**Dataset items:**
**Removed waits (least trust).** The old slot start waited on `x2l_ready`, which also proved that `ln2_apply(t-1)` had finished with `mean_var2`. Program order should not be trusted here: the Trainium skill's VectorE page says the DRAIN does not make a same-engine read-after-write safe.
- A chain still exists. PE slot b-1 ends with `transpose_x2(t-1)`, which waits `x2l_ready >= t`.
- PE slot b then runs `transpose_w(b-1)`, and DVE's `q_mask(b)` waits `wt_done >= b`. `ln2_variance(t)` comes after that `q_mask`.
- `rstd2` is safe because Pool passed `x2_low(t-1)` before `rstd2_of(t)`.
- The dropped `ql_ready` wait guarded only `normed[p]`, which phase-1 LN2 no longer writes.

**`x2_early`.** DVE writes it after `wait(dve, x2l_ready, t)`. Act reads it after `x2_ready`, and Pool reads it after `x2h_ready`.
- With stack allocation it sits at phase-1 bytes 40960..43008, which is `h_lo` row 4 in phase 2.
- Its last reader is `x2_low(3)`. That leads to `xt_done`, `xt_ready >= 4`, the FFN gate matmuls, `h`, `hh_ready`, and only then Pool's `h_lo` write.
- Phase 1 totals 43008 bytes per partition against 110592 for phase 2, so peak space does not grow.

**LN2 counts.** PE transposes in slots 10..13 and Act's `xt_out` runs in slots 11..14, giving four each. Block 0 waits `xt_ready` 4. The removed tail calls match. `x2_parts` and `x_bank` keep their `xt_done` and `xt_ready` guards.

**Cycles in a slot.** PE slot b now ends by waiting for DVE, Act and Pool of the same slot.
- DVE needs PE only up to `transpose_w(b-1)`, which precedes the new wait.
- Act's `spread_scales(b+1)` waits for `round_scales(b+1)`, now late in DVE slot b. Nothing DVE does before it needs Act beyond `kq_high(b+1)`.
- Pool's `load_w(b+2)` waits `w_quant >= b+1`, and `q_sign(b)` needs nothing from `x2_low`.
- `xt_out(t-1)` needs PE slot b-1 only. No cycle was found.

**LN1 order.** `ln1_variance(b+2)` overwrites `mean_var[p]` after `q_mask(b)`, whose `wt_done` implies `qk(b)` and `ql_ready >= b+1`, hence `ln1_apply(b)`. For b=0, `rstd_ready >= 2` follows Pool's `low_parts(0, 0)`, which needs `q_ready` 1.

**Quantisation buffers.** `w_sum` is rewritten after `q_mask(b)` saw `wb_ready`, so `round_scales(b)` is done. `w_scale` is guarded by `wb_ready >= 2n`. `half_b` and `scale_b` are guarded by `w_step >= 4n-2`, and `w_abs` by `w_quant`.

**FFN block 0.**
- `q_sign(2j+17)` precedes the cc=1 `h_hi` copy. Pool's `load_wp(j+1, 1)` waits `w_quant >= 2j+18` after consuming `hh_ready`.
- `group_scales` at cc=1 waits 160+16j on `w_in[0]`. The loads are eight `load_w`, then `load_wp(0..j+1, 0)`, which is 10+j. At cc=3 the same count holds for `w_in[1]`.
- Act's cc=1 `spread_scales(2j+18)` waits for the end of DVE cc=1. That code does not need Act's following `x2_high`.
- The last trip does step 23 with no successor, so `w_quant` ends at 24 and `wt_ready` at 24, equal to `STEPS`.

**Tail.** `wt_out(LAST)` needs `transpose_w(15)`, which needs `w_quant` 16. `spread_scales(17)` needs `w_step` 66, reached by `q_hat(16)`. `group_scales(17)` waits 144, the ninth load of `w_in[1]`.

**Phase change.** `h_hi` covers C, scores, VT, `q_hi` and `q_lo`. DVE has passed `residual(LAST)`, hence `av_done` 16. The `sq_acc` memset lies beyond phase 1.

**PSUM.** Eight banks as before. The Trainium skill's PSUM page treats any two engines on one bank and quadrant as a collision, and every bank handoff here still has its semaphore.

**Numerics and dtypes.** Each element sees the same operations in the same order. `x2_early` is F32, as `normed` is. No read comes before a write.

**GOAL OF THE EXERCISE:**
Find each line in the records holding the string "same" and show it.

**WRITTEN ANSWER:**
**Removed waits (least trust).** The old slot start waited on `x2l_ready`, which also proved that `ln2_apply(t-1)` had finished with `mean_var2`. Program order should not be trusted here: the Trainium skill's VectorE page says the DRAIN does not make a same-engine read-after-write safe.
**Cycles in a slot.** PE slot b now ends by waiting for DVE, Act and Pool of the same slot.
- `group_scales` at cc=1 waits 160+16j on `w_in[0]`. The loads are eight `load_w`, then `load_wp(0..j+1, 0)`, which is 10+j. At cc=3 the same count holds for `w_in[1]`.
**Numerics and dtypes.** Each element sees the same operations in the same order. `x2_early` is F32, as `normed` is. No read comes before a write.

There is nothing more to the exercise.